Your answer should hold all lines of the entries that include the word "memset".

═══ Supplied information ═══

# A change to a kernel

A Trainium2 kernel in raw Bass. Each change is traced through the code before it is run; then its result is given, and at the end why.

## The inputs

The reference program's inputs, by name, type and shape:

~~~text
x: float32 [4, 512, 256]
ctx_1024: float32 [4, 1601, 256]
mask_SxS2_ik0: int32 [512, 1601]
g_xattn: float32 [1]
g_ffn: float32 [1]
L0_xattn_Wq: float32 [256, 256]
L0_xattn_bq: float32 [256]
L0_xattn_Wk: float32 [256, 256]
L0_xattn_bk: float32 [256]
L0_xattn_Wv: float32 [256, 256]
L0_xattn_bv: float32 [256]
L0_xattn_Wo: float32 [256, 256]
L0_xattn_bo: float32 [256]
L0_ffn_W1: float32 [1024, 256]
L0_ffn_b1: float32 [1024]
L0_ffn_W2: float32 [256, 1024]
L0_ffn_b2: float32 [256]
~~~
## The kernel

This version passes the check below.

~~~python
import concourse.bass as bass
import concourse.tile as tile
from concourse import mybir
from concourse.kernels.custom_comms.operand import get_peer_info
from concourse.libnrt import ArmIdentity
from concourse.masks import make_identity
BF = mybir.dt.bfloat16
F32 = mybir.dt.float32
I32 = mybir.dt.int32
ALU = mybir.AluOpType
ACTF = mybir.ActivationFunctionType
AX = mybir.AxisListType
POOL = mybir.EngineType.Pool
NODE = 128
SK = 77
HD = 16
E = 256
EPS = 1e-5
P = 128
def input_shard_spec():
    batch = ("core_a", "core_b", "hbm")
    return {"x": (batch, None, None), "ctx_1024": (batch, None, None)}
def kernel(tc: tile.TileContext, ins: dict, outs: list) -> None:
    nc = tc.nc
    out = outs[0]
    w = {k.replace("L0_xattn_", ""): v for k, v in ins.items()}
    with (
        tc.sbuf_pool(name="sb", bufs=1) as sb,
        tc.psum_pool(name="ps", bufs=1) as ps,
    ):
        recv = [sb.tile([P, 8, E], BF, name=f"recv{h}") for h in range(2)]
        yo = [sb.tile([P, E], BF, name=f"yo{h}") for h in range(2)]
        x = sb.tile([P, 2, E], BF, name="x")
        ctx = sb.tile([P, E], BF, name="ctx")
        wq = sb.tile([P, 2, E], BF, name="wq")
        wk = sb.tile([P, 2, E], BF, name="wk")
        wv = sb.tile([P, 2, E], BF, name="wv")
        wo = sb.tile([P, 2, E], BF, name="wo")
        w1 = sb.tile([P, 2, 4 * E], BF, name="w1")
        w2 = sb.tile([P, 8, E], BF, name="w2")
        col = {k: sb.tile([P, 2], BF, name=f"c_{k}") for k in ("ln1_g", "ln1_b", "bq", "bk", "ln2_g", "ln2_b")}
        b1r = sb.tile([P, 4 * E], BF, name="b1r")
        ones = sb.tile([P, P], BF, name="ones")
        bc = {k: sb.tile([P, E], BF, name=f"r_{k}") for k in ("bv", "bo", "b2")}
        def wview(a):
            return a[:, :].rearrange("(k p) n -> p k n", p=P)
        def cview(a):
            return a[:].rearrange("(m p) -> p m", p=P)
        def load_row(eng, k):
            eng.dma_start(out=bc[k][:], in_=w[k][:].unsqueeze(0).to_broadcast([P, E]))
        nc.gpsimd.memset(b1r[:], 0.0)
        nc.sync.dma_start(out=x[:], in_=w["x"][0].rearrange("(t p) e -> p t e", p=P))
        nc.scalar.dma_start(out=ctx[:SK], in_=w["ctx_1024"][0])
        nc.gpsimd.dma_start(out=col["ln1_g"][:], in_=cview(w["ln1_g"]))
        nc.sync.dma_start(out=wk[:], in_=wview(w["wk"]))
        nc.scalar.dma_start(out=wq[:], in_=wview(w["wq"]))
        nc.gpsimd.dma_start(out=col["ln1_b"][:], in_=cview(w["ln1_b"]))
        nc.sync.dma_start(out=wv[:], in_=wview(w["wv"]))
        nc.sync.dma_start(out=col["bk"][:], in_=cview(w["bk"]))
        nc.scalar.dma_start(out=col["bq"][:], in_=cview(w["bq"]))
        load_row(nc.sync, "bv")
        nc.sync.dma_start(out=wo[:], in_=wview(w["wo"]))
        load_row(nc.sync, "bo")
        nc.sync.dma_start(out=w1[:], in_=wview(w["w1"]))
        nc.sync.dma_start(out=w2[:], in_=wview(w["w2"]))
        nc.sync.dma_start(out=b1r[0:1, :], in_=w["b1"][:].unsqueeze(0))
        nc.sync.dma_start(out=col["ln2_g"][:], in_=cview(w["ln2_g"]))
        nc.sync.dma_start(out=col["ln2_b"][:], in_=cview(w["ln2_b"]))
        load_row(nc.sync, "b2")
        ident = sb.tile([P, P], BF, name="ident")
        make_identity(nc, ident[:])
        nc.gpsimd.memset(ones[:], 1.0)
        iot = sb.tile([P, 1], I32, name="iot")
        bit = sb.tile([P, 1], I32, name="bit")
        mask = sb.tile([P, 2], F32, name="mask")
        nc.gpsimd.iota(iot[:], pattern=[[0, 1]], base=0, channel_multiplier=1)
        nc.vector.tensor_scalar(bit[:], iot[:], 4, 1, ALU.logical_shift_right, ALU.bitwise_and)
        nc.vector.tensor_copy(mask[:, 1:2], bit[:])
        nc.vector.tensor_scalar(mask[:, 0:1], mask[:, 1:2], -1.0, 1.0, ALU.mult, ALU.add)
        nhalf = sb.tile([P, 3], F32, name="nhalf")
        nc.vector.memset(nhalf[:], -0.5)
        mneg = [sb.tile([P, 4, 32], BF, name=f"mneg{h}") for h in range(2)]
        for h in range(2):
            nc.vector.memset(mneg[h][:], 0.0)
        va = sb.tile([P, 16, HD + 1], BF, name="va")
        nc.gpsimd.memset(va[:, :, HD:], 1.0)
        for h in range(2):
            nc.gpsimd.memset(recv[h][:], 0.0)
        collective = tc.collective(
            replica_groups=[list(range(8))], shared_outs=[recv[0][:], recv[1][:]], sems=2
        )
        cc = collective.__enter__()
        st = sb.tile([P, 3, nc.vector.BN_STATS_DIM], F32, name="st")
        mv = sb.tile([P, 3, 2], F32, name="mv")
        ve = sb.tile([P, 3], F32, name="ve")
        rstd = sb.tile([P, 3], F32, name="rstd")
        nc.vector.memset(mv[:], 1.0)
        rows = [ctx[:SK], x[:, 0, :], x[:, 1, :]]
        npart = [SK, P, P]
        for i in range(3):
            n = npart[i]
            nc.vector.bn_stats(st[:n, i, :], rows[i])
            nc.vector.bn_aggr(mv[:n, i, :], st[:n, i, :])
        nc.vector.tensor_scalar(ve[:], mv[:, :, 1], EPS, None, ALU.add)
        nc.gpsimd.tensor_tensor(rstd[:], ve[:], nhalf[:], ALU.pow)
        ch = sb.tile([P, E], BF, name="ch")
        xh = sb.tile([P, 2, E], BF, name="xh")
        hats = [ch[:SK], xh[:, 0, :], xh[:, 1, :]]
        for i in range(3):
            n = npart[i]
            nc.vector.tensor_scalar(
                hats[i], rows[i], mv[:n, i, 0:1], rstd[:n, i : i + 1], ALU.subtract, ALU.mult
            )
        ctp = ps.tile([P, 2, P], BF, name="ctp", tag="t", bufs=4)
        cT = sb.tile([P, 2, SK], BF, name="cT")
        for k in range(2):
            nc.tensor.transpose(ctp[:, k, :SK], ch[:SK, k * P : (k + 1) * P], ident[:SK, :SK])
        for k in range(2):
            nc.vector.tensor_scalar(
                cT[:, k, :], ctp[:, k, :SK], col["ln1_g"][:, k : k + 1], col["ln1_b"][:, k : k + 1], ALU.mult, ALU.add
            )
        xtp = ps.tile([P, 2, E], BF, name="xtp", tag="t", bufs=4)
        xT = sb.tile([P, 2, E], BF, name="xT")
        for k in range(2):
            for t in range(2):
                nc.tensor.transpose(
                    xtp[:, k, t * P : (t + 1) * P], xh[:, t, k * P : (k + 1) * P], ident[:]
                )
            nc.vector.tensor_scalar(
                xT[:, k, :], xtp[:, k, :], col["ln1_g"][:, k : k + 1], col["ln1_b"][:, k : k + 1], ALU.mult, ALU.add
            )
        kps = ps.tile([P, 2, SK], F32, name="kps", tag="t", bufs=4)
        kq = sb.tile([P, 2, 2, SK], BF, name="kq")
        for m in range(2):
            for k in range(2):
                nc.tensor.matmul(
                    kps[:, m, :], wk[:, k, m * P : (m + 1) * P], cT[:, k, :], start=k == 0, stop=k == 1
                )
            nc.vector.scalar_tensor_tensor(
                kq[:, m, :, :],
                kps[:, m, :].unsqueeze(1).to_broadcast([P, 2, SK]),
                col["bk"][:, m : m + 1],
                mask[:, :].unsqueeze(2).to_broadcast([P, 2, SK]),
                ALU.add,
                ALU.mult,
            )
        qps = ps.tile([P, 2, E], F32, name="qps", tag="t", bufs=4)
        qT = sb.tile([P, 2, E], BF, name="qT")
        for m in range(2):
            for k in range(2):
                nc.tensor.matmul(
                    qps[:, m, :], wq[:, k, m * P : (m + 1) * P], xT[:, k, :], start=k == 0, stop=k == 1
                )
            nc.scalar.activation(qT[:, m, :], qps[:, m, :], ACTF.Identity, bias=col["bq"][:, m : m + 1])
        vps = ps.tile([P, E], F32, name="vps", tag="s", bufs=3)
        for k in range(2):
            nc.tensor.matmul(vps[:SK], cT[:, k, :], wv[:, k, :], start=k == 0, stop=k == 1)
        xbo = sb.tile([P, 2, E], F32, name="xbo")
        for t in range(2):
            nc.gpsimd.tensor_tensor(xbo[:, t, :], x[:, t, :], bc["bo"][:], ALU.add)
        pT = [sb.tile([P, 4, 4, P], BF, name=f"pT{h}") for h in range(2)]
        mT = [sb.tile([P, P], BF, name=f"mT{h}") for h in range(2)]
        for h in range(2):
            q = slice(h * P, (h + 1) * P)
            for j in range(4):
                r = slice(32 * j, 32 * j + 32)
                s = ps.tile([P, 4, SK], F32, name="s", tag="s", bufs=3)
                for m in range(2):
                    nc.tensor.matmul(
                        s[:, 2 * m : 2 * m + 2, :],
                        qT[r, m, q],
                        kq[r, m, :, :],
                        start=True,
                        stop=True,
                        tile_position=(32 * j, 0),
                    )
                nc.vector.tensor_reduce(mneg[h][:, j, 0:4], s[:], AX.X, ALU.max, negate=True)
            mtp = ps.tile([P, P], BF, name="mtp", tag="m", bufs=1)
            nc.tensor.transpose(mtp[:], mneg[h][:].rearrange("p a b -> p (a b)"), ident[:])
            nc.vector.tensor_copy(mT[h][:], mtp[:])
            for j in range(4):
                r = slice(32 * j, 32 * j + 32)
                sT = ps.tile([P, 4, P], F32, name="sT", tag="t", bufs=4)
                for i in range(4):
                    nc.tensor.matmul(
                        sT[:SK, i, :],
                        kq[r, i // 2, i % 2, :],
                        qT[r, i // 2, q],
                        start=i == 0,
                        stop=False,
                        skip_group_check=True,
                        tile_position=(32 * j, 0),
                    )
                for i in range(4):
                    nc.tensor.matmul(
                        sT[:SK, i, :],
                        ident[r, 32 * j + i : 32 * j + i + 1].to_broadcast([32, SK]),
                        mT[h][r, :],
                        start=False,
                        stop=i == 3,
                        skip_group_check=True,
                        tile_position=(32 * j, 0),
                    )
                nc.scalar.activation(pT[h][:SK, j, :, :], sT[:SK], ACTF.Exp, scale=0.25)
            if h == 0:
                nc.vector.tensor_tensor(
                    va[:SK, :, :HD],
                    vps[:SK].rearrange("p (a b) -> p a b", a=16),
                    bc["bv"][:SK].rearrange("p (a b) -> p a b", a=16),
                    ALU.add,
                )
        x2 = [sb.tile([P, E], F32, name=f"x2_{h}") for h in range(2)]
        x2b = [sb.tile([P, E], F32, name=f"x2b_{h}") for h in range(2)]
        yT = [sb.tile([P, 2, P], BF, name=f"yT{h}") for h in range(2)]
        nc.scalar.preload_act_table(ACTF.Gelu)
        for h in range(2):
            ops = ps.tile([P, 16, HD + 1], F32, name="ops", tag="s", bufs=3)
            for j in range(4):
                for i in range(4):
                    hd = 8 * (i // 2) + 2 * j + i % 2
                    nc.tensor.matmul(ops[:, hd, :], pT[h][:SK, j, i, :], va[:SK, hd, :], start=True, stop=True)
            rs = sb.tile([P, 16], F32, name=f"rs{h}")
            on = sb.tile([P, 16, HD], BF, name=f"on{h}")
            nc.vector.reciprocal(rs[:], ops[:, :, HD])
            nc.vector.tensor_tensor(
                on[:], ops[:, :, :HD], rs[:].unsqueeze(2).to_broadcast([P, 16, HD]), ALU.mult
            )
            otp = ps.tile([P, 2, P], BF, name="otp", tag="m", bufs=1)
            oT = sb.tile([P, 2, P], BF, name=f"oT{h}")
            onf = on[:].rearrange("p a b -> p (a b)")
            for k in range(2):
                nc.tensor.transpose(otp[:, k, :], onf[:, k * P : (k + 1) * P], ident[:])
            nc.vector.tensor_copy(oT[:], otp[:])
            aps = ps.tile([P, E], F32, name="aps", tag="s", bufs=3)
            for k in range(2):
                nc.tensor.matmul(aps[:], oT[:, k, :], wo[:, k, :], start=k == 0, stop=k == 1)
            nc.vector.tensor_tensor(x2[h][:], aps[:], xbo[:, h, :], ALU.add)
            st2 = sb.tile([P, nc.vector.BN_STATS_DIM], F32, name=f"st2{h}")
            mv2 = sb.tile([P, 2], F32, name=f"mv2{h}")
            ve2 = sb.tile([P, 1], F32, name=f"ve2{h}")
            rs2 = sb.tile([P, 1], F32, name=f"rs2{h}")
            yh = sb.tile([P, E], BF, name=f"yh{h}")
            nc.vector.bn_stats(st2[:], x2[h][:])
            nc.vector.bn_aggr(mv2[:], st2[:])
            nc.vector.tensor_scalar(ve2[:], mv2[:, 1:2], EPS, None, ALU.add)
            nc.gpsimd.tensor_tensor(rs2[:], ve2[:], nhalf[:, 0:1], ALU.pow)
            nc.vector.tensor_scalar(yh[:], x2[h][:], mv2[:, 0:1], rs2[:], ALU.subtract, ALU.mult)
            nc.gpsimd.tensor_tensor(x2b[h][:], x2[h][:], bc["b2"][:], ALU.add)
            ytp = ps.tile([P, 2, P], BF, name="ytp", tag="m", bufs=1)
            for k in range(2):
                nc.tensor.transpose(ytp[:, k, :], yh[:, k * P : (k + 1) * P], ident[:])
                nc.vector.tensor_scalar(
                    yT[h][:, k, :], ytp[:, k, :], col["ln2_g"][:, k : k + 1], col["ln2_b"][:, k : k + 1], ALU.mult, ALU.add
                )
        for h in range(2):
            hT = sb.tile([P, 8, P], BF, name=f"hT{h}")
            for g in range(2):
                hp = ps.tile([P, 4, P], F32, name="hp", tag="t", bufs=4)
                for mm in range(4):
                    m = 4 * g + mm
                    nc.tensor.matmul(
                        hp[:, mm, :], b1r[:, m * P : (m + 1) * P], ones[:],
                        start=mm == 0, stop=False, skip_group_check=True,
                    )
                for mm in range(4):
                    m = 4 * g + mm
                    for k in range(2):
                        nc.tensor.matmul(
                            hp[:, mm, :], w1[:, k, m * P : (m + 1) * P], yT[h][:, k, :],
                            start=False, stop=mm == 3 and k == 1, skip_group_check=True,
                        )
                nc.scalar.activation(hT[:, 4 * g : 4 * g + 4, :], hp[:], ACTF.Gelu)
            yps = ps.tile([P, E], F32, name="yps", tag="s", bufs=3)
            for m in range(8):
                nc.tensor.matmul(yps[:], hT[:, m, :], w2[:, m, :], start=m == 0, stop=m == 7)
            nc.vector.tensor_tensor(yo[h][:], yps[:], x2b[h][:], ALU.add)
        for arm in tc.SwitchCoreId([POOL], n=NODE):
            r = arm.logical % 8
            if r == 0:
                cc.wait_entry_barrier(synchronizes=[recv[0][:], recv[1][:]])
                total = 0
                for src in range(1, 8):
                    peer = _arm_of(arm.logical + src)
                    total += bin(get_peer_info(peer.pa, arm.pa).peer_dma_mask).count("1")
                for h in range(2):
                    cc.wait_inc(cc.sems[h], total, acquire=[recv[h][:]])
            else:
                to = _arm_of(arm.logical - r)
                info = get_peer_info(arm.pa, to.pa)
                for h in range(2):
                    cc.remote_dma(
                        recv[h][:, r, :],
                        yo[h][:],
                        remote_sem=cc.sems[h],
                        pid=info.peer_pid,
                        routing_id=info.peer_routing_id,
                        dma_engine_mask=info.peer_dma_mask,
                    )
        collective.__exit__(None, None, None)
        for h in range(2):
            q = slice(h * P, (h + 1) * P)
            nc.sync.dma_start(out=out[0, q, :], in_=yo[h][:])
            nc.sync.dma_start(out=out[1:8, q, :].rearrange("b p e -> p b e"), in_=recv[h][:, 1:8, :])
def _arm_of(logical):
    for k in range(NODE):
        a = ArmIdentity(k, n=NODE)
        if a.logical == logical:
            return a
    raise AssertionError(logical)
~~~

═══

* _Result of the exercise_
        nc.gpsimd.memset(b1r[:], 0.0)
        nc.gpsimd.memset(ones[:], 1.0)
        nc.vector.memset(nhalf[:], -0.5)
            nc.vector.memset(mneg[h][:], 0.0)
        nc.gpsimd.memset(va[:, :, HD:], 1.0)
            nc.gpsimd.memset(recv[h][:], 0.0)
        nc.vector.memset(mv[:], 1.0)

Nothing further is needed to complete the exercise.